Brief:
Please return, with no alterations, the lines below from the very first through the one that contains "scale = 0.02".

Task input:
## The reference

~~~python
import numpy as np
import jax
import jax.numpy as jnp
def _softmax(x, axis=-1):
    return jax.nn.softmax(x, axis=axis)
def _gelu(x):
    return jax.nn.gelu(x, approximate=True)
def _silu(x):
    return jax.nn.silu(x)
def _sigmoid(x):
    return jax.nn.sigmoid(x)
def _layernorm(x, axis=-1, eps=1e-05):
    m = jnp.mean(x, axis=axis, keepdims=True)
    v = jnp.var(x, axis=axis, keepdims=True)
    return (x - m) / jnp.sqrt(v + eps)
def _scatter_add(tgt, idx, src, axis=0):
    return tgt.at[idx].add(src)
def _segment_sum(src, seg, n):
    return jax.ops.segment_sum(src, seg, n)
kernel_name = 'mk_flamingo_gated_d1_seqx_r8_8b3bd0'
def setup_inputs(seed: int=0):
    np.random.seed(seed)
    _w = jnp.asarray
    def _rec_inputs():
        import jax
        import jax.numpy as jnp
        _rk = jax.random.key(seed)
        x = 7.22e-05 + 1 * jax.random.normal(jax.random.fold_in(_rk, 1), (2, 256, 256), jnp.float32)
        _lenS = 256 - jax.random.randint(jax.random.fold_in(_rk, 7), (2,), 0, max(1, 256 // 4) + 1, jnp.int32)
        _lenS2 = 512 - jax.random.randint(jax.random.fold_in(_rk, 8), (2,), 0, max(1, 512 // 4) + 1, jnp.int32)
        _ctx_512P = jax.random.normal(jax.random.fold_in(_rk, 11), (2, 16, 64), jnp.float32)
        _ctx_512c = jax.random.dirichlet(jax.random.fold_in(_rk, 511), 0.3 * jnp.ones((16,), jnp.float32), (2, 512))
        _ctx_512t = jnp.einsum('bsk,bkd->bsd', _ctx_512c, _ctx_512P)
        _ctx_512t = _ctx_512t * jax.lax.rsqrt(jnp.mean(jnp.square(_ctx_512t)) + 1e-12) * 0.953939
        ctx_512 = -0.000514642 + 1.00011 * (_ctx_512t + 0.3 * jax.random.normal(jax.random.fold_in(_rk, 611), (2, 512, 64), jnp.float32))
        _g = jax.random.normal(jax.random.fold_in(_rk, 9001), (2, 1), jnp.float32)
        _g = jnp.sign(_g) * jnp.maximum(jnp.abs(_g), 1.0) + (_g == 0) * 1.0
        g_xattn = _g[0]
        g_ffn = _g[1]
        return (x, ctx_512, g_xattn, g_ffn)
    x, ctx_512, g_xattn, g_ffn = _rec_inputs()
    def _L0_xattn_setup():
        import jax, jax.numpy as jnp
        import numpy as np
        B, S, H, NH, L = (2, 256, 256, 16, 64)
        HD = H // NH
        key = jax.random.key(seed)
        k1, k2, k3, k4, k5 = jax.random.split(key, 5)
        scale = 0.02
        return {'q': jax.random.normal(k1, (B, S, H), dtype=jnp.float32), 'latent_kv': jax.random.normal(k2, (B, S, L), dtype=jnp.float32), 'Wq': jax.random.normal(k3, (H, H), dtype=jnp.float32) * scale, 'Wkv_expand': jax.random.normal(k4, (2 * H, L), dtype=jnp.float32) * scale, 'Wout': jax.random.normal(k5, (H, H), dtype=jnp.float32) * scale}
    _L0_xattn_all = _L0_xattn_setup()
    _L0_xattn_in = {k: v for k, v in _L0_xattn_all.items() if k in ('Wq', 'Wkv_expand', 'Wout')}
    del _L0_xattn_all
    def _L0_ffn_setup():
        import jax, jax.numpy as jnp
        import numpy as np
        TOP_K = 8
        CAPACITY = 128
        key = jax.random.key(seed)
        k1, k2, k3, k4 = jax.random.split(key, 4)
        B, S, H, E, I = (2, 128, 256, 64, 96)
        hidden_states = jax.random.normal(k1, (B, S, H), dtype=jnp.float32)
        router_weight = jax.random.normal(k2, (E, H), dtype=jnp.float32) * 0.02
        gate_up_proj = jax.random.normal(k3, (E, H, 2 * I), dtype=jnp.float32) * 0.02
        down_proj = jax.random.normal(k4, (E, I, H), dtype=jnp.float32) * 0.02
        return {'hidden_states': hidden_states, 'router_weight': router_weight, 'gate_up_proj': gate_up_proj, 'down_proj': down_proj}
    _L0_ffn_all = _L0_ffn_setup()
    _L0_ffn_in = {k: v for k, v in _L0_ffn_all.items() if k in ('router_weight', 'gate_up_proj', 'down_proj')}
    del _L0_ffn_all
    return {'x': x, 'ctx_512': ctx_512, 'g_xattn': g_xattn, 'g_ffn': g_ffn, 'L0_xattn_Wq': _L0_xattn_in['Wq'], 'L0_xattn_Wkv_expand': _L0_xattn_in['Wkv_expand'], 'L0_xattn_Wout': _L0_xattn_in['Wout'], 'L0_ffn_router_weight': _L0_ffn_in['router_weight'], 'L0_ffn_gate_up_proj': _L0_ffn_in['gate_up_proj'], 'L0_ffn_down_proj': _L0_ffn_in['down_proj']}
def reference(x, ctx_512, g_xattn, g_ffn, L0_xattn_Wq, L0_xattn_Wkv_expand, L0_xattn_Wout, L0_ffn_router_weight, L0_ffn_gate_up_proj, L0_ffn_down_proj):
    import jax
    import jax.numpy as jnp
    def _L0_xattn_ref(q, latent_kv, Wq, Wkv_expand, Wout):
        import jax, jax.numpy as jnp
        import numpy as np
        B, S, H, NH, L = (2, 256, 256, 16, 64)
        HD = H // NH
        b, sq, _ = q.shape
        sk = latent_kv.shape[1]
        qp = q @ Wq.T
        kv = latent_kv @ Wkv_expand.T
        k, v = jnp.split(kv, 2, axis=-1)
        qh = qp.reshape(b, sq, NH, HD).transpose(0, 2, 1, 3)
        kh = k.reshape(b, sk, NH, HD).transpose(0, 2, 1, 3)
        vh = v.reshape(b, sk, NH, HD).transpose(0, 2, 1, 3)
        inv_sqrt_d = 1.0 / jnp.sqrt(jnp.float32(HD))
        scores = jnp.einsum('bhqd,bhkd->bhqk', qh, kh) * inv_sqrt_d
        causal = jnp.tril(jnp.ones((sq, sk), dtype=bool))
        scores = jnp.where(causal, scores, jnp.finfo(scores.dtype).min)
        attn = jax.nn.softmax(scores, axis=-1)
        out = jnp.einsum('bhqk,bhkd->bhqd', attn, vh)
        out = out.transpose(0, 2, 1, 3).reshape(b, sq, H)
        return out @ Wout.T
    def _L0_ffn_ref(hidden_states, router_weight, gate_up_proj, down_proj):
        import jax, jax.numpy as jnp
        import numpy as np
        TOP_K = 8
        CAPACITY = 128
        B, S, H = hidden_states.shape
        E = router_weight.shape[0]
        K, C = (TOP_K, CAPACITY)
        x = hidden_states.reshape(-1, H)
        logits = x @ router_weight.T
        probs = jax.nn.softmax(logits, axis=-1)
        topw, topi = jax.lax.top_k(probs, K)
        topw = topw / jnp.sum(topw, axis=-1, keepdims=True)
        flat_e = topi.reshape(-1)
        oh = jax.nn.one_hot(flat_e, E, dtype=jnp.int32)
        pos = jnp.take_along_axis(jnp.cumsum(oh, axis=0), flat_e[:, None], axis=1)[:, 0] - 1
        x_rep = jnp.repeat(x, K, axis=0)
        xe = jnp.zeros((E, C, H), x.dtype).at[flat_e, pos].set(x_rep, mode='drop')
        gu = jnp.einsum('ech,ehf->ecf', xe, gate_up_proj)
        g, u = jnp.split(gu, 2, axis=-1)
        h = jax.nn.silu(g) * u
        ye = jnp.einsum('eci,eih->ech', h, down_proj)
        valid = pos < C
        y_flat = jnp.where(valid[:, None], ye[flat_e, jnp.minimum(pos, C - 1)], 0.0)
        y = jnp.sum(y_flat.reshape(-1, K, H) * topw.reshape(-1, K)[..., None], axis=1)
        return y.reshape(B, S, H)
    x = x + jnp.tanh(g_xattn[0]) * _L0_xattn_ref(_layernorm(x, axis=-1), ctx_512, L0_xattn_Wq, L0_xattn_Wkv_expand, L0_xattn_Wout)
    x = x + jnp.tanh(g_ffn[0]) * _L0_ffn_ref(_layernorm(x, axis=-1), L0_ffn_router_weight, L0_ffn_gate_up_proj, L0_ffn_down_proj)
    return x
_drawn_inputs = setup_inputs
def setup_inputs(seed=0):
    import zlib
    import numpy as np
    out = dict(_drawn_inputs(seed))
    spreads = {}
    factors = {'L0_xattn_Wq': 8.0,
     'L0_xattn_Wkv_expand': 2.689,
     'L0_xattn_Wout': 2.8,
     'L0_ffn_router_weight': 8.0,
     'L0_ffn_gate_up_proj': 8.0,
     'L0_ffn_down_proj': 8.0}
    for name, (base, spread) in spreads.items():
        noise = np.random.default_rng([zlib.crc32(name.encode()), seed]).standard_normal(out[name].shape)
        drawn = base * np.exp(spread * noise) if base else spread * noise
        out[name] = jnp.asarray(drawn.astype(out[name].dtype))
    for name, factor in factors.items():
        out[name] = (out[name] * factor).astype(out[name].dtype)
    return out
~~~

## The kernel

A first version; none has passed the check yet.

Result:
## The reference

~~~python
import numpy as np
import jax
import jax.numpy as jnp
def _softmax(x, axis=-1):
    return jax.nn.softmax(x, axis=axis)
def _gelu(x):
    return jax.nn.gelu(x, approximate=True)
def _silu(x):
    return jax.nn.silu(x)
def _sigmoid(x):
    return jax.nn.sigmoid(x)
def _layernorm(x, axis=-1, eps=1e-05):
    m = jnp.mean(x, axis=axis, keepdims=True)
    v = jnp.var(x, axis=axis, keepdims=True)
    return (x - m) / jnp.sqrt(v + eps)
def _scatter_add(tgt, idx, src, axis=0):
    return tgt.at[idx].add(src)
def _segment_sum(src, seg, n):
    return jax.ops.segment_sum(src, seg, n)
kernel_name = 'mk_flamingo_gated_d1_seqx_r8_8b3bd0'
def setup_inputs(seed: int=0):
    np.random.seed(seed)
    _w = jnp.asarray
    def _rec_inputs():
        import jax
        import jax.numpy as jnp
        _rk = jax.random.key(seed)
        x = 7.22e-05 + 1 * jax.random.normal(jax.random.fold_in(_rk, 1), (2, 256, 256), jnp.float32)
        _lenS = 256 - jax.random.randint(jax.random.fold_in(_rk, 7), (2,), 0, max(1, 256 // 4) + 1, jnp.int32)
        _lenS2 = 512 - jax.random.randint(jax.random.fold_in(_rk, 8), (2,), 0, max(1, 512 // 4) + 1, jnp.int32)
        _ctx_512P = jax.random.normal(jax.random.fold_in(_rk, 11), (2, 16, 64), jnp.float32)
        _ctx_512c = jax.random.dirichlet(jax.random.fold_in(_rk, 511), 0.3 * jnp.ones((16,), jnp.float32), (2, 512))
        _ctx_512t = jnp.einsum('bsk,bkd->bsd', _ctx_512c, _ctx_512P)
        _ctx_512t = _ctx_512t * jax.lax.rsqrt(jnp.mean(jnp.square(_ctx_512t)) + 1e-12) * 0.953939
        ctx_512 = -0.000514642 + 1.00011 * (_ctx_512t + 0.3 * jax.random.normal(jax.random.fold_in(_rk, 611), (2, 512, 64), jnp.float32))
        _g = jax.random.normal(jax.random.fold_in(_rk, 9001), (2, 1), jnp.float32)
        _g = jnp.sign(_g) * jnp.maximum(jnp.abs(_g), 1.0) + (_g == 0) * 1.0
        g_xattn = _g[0]
        g_ffn = _g[1]
        return (x, ctx_512, g_xattn, g_ffn)
    x, ctx_512, g_xattn, g_ffn = _rec_inputs()
    def _L0_xattn_setup():
        import jax, jax.numpy as jnp
        import numpy as np
        B, S, H, NH, L = (2, 256, 256, 16, 64)
        HD = H // NH
        key = jax.random.key(seed)
        k1, k2, k3, k4, k5 = jax.random.split(key, 5)
        scale = 0.02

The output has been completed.